> Data to examine:
----

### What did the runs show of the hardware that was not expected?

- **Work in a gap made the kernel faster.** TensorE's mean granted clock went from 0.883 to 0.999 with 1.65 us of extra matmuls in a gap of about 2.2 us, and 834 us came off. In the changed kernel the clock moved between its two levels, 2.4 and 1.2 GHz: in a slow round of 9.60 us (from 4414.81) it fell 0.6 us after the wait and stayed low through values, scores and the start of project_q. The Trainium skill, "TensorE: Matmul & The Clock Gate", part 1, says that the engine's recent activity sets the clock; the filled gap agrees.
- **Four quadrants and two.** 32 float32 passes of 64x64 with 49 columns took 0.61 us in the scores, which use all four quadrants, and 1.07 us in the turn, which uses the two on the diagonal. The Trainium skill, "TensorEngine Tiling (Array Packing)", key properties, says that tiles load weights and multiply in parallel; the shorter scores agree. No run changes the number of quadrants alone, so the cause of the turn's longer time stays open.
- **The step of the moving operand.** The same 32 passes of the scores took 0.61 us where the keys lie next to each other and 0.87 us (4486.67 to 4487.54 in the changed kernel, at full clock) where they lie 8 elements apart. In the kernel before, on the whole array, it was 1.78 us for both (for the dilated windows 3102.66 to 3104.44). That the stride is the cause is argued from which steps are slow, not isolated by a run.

----

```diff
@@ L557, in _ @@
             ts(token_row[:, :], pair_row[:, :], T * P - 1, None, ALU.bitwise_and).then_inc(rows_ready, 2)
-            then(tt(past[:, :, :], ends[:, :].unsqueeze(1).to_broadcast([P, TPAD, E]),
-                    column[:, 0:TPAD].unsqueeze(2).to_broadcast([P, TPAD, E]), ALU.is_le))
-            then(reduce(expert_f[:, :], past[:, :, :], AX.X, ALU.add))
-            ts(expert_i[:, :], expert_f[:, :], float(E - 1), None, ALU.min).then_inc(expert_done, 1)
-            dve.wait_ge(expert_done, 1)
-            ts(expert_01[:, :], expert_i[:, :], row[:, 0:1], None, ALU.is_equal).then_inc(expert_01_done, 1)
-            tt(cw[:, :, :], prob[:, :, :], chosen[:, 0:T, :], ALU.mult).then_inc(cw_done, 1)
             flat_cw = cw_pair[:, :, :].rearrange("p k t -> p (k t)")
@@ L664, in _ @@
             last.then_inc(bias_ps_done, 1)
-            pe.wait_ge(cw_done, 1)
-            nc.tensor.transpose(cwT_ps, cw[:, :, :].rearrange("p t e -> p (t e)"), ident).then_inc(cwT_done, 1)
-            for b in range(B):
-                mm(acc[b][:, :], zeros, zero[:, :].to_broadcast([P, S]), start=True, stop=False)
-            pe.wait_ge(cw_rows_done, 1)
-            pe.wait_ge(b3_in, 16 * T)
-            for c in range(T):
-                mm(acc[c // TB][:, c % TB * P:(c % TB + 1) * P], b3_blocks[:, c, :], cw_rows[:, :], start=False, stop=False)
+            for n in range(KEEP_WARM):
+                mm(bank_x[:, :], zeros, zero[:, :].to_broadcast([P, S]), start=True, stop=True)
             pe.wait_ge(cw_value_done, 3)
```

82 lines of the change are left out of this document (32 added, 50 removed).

----

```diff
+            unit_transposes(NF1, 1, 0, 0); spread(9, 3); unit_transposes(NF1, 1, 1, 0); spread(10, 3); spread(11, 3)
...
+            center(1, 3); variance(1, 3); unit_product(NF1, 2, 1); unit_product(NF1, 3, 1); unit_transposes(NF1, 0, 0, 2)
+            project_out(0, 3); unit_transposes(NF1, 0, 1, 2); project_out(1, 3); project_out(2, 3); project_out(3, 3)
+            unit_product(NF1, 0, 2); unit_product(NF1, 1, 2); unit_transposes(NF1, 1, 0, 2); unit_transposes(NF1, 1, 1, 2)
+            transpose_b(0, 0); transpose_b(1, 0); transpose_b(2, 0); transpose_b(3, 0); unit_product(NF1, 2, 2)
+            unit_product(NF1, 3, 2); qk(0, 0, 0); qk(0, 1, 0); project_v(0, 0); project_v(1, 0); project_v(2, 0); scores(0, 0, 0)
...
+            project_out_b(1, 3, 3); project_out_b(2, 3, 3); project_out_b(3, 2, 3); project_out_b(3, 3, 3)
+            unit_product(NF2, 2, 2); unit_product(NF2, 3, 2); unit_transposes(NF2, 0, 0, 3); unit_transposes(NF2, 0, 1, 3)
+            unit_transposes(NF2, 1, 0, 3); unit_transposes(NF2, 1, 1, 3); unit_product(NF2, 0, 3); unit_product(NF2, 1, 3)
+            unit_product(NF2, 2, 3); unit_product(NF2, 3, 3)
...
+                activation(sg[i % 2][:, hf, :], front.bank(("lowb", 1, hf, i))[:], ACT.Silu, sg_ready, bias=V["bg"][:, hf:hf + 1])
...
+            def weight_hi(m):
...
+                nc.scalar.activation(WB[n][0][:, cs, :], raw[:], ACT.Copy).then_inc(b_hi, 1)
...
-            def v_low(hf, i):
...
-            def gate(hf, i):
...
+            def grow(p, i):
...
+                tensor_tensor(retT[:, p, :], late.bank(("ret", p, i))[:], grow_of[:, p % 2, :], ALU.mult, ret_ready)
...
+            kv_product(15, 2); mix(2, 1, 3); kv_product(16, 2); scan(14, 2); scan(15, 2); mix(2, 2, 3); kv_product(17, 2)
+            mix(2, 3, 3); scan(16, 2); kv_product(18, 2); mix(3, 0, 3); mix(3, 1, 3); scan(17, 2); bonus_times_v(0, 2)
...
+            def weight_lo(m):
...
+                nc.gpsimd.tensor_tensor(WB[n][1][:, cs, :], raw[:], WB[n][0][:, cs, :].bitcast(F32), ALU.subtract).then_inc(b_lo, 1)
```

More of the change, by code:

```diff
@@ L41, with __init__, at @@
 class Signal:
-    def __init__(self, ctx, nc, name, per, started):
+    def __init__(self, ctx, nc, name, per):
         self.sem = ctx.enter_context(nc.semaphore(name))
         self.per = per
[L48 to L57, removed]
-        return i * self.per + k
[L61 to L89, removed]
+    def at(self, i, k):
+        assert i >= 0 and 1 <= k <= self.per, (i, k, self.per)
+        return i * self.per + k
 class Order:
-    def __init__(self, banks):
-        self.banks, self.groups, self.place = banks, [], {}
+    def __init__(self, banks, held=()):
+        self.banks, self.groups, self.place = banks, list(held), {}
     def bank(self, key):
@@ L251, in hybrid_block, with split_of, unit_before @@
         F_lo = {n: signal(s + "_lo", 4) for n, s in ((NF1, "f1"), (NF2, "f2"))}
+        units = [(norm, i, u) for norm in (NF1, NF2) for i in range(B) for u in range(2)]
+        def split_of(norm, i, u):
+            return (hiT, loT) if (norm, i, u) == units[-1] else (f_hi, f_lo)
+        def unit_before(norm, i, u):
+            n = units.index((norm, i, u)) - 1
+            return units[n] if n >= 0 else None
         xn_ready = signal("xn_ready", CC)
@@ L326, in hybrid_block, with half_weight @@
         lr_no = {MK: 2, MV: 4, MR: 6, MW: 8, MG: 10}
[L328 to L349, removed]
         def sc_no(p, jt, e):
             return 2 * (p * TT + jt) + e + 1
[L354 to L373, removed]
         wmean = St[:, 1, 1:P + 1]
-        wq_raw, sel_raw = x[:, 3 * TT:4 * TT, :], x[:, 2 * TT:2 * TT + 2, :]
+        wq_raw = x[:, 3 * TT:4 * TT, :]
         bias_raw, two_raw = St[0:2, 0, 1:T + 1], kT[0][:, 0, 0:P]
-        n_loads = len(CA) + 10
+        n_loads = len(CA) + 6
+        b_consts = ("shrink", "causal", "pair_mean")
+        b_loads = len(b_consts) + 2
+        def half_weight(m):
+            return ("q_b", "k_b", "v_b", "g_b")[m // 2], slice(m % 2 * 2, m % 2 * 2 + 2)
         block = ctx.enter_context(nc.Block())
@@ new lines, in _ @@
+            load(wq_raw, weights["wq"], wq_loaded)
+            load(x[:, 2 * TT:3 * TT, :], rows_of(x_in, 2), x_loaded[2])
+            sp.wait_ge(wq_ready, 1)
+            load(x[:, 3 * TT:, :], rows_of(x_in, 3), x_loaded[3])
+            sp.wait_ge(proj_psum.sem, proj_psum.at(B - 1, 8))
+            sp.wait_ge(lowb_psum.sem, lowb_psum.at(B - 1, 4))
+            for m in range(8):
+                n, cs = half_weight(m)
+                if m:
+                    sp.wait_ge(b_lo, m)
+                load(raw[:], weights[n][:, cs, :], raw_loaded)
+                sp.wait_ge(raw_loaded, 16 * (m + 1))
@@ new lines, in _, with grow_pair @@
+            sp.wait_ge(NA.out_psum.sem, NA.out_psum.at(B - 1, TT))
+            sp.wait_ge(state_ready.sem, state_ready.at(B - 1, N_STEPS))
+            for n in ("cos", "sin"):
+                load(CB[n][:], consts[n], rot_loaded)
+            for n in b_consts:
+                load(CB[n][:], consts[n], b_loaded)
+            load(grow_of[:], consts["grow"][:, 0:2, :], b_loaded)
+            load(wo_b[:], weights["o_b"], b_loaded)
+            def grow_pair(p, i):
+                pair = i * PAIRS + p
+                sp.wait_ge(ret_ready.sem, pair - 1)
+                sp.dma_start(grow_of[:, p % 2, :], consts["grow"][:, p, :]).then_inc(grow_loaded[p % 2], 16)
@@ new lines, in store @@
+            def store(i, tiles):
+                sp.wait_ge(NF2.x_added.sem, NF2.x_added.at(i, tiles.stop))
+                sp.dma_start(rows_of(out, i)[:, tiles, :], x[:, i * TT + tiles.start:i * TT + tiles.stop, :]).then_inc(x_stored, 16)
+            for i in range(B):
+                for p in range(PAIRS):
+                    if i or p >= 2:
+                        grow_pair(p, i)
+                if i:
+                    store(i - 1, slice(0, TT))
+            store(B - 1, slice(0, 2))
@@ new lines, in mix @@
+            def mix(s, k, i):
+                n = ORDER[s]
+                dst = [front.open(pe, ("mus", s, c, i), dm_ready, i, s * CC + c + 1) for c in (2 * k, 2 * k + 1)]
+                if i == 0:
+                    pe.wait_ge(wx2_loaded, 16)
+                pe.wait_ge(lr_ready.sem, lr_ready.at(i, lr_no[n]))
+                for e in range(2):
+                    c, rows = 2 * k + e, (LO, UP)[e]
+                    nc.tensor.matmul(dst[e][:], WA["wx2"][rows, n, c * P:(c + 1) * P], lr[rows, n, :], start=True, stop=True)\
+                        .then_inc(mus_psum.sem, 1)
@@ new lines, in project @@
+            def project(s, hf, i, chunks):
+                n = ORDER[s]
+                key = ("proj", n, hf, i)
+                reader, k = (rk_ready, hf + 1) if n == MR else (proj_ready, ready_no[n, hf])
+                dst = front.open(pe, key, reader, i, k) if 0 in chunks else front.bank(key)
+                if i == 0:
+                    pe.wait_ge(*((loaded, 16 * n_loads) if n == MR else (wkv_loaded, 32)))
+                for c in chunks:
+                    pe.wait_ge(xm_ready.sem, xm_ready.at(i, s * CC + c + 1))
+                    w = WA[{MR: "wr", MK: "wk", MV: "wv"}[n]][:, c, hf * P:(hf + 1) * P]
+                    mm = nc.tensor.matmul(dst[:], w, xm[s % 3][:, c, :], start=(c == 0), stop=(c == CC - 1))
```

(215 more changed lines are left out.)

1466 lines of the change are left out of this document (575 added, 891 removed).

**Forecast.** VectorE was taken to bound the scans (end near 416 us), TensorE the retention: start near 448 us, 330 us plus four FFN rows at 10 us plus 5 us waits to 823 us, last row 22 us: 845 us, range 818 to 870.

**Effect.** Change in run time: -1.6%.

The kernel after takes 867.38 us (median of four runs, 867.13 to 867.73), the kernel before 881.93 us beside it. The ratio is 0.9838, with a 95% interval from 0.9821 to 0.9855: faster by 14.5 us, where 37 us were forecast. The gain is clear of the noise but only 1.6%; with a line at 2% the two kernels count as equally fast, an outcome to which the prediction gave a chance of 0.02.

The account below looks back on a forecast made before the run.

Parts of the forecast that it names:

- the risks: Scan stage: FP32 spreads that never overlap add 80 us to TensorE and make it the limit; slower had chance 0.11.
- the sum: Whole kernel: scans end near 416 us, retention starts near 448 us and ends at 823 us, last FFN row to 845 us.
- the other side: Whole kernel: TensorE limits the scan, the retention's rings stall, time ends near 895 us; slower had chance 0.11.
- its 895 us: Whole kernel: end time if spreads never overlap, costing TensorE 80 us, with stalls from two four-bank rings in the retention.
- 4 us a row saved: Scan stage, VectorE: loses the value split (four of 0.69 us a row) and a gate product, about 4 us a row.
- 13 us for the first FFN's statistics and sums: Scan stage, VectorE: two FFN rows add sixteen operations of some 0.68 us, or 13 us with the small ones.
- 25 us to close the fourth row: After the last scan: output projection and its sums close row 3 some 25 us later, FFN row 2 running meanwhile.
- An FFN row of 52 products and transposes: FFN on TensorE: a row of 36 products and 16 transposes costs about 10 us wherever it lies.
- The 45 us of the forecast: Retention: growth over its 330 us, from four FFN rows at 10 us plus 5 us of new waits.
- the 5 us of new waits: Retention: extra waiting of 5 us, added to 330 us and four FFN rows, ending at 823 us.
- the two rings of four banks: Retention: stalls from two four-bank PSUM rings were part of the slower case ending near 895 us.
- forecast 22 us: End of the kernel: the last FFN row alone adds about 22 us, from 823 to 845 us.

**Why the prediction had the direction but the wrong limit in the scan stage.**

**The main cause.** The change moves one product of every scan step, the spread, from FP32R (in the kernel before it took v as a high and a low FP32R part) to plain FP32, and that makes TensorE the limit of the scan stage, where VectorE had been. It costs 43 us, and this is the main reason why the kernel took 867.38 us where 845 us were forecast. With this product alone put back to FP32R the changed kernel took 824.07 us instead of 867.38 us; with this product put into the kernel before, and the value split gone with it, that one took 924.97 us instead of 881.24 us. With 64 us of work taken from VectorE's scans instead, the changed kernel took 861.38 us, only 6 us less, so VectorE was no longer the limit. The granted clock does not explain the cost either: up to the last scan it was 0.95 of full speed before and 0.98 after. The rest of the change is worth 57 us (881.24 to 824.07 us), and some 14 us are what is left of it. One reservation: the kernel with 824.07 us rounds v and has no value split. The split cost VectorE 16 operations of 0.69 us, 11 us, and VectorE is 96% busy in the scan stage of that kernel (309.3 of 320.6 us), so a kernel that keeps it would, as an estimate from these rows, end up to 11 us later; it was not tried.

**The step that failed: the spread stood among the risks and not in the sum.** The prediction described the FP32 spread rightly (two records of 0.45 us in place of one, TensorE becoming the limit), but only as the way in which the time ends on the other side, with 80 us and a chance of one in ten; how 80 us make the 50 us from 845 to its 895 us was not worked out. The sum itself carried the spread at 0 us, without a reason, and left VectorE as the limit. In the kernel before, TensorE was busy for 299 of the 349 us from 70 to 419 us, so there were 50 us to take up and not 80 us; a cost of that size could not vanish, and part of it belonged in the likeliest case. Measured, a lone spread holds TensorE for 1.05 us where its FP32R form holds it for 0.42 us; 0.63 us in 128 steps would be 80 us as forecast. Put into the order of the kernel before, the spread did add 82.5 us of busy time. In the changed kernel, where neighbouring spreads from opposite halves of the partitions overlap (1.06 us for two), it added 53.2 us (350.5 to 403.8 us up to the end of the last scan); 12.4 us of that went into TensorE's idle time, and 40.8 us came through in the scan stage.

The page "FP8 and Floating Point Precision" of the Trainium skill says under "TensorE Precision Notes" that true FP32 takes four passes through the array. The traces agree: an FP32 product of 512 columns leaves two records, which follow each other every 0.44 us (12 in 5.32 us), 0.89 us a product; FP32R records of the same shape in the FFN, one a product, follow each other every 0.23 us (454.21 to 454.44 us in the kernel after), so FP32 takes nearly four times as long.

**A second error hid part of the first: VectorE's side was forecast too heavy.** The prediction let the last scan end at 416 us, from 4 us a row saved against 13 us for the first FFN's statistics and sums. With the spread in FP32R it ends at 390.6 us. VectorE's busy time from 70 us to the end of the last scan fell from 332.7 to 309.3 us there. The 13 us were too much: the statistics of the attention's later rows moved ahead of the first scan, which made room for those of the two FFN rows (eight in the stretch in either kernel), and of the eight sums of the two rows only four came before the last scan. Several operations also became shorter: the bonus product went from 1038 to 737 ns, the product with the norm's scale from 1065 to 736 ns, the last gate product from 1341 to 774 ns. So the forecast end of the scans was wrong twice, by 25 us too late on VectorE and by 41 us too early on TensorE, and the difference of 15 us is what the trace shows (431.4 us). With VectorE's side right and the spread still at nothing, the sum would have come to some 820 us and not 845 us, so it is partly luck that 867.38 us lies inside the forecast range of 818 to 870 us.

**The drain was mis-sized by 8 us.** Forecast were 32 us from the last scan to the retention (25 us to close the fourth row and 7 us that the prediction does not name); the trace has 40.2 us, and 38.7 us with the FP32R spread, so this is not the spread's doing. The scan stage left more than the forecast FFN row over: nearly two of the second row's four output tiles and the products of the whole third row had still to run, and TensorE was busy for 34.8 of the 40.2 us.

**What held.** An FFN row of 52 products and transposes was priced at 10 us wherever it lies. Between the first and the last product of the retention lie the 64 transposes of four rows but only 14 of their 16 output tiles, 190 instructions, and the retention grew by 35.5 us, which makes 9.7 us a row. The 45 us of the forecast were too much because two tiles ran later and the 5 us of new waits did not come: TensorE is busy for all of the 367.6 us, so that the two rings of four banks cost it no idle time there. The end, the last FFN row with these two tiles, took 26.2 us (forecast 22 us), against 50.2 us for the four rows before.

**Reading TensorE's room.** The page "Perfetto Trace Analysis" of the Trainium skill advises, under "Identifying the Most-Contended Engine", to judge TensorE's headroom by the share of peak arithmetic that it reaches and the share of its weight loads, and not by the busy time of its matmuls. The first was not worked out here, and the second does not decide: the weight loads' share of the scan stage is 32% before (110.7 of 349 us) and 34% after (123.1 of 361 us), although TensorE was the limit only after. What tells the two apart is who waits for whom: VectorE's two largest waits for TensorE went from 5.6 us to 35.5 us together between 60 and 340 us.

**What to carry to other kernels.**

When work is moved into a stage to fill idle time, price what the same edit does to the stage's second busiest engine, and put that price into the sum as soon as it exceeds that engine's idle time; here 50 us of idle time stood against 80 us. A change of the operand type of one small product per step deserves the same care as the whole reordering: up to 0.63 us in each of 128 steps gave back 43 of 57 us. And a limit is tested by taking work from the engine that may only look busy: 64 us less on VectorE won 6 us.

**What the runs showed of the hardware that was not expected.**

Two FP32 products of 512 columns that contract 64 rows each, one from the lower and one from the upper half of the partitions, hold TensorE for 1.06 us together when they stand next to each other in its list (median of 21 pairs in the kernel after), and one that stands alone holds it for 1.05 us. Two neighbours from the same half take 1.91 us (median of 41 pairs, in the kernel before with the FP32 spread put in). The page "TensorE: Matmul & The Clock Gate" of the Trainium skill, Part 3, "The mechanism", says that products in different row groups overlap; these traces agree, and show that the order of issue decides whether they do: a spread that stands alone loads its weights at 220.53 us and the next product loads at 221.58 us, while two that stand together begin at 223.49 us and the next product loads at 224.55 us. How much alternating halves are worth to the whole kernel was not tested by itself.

----

> Task requirements: Copy every line of the material above in which the string "nearly" can be found.

> Task result:
The page "FP8 and Floating Point Precision" of the Trainium skill says under "TensorE Precision Notes" that true FP32 takes four passes through the array. The traces agree: an FP32 product of 512 columns leaves two records, which follow each other every 0.44 us (12 in 5.32 us), 0.89 us a product; FP32R records of the same shape in the FFN, one a product, follow each other every 0.23 us (454.21 to 454.44 us in the kernel after), so FP32 takes nearly four times as long.
**The drain was mis-sized by 8 us.** Forecast were 32 us from the last scan to the retention (25 us to close the fourth row and 7 us that the prediction does not name); the trace has 40.2 us, and 38.7 us with the FP32R spread, so this is not the spread's doing. The scan stage left more than the forecast FFN row over: nearly two of the second row's four output tiles and the products of the whole third row had still to run, and TensorE was busy for 34.8 of the 40.2 us.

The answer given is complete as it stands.